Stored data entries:
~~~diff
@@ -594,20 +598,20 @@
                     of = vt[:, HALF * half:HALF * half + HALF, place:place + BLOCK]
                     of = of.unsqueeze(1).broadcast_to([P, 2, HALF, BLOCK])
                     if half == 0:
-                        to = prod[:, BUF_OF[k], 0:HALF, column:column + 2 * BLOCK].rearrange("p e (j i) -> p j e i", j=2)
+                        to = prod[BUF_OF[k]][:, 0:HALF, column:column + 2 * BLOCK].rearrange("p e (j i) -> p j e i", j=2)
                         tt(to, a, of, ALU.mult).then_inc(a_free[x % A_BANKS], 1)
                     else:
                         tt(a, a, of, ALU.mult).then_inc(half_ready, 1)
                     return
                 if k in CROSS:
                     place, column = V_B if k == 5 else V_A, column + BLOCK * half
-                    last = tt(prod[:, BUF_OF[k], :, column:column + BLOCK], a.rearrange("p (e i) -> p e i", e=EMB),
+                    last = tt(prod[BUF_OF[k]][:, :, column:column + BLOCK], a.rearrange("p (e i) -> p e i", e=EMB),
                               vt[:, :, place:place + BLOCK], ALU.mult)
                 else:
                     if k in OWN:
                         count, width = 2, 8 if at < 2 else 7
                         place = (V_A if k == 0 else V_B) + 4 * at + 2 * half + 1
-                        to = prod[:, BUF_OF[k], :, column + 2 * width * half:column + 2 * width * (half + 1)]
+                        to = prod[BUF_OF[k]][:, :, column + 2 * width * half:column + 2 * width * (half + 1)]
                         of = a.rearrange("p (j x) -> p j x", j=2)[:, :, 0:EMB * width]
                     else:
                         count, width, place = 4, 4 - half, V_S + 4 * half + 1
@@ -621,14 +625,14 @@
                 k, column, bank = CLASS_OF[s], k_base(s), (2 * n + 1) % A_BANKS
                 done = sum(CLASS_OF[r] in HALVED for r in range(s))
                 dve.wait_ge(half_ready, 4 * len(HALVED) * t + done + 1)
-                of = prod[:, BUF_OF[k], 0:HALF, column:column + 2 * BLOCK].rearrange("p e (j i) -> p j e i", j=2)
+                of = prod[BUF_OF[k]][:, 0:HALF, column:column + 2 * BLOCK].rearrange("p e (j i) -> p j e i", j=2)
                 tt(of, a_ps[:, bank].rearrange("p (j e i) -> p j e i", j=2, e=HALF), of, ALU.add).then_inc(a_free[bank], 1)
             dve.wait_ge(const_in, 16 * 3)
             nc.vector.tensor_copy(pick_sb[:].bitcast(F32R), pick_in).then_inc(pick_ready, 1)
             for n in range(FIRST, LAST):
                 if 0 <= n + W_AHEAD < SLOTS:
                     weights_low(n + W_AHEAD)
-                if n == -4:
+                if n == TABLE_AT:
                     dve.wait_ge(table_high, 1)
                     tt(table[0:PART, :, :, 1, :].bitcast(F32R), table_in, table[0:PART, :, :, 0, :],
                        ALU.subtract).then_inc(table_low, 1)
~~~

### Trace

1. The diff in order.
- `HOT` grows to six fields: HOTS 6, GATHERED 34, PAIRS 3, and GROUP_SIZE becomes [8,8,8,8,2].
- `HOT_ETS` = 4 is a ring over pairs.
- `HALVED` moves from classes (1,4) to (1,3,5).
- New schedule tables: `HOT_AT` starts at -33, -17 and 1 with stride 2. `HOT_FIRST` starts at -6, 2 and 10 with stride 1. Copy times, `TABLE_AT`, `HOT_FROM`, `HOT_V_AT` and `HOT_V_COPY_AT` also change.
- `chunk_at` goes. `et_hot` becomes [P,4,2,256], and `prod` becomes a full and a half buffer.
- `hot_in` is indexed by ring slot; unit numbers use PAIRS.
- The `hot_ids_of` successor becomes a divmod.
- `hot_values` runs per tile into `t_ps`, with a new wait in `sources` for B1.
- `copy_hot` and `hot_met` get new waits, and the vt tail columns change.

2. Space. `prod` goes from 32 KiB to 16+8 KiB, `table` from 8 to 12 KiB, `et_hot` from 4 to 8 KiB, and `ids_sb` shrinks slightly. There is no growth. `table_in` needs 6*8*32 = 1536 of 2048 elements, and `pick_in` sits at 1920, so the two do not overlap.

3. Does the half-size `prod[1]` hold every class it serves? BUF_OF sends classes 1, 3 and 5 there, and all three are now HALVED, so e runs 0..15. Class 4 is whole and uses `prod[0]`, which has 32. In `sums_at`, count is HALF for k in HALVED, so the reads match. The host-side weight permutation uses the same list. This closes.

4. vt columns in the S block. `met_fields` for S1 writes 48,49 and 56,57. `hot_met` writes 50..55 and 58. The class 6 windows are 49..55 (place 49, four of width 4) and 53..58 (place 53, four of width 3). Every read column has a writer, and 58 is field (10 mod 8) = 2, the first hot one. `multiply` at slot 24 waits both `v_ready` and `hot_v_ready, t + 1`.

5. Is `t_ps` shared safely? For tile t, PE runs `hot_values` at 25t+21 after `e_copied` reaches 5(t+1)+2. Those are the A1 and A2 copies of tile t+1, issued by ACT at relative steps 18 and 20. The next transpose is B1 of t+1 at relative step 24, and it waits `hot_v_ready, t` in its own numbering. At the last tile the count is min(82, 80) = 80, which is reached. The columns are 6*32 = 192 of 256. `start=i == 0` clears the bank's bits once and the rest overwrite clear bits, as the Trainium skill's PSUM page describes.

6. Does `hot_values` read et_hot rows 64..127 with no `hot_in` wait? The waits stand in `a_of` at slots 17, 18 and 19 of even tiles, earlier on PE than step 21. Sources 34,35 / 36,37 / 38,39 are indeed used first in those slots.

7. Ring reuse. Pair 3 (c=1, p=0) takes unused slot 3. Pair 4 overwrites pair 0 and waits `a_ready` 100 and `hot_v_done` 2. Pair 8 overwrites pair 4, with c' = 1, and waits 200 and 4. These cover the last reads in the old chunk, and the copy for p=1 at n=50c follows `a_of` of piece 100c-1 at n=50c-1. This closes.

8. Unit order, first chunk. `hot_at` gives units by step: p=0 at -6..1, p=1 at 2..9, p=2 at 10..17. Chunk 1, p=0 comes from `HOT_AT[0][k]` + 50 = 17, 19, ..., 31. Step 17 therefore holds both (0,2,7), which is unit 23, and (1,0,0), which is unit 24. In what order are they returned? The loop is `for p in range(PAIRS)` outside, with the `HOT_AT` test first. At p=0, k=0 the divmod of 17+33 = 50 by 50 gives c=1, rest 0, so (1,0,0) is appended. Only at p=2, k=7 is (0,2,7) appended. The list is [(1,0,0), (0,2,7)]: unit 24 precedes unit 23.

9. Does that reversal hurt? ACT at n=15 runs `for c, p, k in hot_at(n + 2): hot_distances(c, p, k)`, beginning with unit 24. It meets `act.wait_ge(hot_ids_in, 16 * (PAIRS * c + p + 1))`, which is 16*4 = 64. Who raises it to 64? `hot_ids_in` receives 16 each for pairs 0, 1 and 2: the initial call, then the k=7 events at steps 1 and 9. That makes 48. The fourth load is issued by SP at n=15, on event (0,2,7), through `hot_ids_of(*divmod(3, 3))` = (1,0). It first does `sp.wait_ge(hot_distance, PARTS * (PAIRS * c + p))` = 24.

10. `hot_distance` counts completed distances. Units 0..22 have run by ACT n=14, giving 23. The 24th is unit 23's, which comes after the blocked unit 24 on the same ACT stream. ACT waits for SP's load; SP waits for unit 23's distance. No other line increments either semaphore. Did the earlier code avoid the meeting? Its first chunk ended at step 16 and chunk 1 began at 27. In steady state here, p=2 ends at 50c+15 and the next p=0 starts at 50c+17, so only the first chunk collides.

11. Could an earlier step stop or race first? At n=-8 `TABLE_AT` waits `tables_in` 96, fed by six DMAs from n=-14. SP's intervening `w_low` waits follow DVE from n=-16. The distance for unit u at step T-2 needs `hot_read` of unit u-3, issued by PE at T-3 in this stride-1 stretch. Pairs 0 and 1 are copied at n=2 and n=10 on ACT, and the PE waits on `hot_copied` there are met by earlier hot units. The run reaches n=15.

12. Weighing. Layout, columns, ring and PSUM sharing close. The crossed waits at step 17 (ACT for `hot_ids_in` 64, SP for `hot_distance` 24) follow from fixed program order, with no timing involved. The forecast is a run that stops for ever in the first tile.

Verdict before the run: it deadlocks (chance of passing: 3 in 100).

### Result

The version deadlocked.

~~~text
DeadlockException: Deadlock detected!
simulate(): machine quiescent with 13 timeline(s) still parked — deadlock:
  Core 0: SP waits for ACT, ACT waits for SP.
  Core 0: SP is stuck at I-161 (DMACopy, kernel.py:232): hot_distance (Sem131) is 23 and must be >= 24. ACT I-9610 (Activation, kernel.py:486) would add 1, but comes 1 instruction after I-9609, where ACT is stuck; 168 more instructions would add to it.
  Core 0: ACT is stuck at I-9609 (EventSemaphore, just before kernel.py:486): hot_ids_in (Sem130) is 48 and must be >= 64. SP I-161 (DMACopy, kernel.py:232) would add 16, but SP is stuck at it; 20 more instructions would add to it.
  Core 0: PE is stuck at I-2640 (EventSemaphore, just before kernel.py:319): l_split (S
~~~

● **What you need to do**
Here the output must be the lines above from the line with "- New schedule" to the line with "4. vt columns", both included, duplicated word for word and nothing else.

● **Answer to this problem**
- New schedule tables: `HOT_AT` starts at -33, -17 and 1 with stride 2. `HOT_FIRST` starts at -6, 2 and 10 with stride 1. Copy times, `TABLE_AT`, `HOT_FROM`, `HOT_V_AT` and `HOT_V_COPY_AT` also change.
- `chunk_at` goes. `et_hot` becomes [P,4,2,256], and `prod` becomes a full and a half buffer.
- `hot_in` is indexed by ring slot; unit numbers use PAIRS.
- The `hot_ids_of` successor becomes a divmod.
- `hot_values` runs per tile into `t_ps`, with a new wait in `sources` for B1.
- `copy_hot` and `hot_met` get new waits, and the vt tail columns change.

2. Space. `prod` goes from 32 KiB to 16+8 KiB, `table` from 8 to 12 KiB, `et_hot` from 4 to 8 KiB, and `ids_sb` shrinks slightly. There is no growth. `table_in` needs 6*8*32 = 1536 of 2048 elements, and `pick_in` sits at 1920, so the two do not overlap.

3. Does the half-size `prod[1]` hold every class it serves? BUF_OF sends classes 1, 3 and 5 there, and all three are now HALVED, so e runs 0..15. Class 4 is whole and uses `prod[0]`, which has 32. In `sums_at`, count is HALF for k in HALVED, so the reads match. The host-side weight permutation uses the same list. This closes.

4. vt columns in the S block. `met_fields` for S1 writes 48,49 and 56,57. `hot_met` writes 50..55 and 58. The class 6 windows are 49..55 (place 49, four of width 4) and 53..58 (place 53, four of width 3). Every read column has a writer, and 58 is field (10 mod 8) = 2, the first hot one. `multiply` at slot 24 waits both `v_ready` and `hot_v_ready, t + 1`.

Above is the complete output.